What the exercise asks: In the data, extract each line that holds the string "EXPERTS".
Data shown below:
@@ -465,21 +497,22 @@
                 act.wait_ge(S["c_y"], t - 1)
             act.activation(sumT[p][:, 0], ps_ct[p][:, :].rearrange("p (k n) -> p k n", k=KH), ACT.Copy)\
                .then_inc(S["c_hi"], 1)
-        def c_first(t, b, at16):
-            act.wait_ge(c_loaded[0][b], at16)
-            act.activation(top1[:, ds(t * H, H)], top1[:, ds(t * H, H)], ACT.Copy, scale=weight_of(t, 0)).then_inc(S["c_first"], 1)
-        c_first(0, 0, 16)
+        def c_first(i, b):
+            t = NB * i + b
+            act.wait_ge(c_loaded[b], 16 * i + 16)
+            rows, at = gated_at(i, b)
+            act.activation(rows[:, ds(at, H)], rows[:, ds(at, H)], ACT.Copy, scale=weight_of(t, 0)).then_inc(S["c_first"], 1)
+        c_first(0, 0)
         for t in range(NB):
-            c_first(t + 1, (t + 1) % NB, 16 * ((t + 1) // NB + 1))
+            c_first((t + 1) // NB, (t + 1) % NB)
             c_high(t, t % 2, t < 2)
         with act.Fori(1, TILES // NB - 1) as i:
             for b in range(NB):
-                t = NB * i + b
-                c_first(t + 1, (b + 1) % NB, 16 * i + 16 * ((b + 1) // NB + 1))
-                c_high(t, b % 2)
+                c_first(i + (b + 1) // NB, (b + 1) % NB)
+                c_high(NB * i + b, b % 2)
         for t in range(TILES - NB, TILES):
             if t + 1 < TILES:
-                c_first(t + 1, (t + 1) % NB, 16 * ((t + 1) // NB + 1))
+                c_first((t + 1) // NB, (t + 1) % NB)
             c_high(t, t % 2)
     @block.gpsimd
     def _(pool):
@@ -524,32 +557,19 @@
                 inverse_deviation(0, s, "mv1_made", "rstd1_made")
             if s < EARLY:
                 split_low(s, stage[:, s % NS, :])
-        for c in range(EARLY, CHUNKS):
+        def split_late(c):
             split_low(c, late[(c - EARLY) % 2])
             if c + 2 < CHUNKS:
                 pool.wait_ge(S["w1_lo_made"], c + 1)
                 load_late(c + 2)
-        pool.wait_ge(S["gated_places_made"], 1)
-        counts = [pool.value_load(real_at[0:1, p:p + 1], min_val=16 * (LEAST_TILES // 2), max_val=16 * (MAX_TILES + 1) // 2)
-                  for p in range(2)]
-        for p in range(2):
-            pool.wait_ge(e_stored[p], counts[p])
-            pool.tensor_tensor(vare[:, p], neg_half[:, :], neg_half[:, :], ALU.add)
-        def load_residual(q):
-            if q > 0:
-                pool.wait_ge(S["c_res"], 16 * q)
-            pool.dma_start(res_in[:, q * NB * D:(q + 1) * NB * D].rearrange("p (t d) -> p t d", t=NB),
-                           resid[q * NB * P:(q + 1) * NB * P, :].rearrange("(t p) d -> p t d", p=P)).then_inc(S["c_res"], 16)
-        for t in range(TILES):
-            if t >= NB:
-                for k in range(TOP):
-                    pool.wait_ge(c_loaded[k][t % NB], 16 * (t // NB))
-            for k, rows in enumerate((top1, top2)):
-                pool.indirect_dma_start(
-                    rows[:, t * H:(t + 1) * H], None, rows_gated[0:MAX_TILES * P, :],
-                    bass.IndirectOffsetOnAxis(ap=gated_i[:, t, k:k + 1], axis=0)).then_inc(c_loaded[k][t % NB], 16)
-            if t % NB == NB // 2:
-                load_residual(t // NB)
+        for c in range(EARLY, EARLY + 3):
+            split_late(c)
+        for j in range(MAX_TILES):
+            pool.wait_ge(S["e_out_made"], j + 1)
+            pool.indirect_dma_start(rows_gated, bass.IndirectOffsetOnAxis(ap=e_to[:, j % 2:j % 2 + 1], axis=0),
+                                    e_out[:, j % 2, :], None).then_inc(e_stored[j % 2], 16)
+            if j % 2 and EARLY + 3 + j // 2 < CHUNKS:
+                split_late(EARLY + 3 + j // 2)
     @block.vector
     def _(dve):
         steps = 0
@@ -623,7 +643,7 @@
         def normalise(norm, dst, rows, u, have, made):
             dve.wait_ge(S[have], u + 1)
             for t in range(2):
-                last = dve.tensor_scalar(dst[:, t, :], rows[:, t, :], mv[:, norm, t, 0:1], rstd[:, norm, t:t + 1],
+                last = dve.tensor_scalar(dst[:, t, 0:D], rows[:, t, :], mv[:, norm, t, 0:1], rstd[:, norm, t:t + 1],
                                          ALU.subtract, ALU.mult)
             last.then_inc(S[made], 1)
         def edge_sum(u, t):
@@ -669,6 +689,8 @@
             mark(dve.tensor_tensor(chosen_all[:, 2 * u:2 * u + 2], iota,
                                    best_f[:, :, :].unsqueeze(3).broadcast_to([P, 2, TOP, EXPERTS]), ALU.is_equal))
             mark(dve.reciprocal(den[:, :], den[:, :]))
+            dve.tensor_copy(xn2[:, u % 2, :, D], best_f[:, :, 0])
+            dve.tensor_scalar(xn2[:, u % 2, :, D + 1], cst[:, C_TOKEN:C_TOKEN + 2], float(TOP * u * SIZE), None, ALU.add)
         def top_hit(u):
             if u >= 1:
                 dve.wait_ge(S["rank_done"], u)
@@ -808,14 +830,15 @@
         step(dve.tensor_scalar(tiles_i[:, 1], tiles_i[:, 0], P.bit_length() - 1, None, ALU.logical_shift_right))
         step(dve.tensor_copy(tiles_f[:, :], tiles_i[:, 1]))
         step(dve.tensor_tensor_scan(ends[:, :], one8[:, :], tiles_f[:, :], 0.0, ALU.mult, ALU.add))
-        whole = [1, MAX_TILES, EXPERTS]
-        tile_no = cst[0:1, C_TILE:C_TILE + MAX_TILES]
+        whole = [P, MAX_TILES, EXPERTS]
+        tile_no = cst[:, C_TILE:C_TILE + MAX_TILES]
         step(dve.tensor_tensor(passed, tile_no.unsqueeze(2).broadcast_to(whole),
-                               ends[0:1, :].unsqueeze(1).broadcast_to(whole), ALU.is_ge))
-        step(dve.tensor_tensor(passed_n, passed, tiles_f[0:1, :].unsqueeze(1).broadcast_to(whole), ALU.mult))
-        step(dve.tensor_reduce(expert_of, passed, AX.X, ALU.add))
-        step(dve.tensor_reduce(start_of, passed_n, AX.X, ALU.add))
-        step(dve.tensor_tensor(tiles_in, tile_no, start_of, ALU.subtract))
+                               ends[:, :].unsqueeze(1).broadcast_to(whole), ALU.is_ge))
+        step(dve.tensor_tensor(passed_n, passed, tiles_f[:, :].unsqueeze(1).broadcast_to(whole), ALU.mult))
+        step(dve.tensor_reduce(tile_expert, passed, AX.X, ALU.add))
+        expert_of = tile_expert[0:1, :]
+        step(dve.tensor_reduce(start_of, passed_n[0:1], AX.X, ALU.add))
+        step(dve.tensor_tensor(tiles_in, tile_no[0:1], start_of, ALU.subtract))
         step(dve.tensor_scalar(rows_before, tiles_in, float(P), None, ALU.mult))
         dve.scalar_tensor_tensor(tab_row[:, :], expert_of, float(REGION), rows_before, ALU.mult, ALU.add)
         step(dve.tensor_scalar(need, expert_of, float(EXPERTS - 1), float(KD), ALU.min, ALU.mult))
End of Data shown.
Response:
                                    best_f[:, :, :].unsqueeze(3).broadcast_to([P, 2, TOP, EXPERTS]), ALU.is_equal))
-        whole = [1, MAX_TILES, EXPERTS]
+        whole = [P, MAX_TILES, EXPERTS]
         step(dve.tensor_scalar(need, expert_of, float(EXPERTS - 1), float(KD), ALU.min, ALU.mult))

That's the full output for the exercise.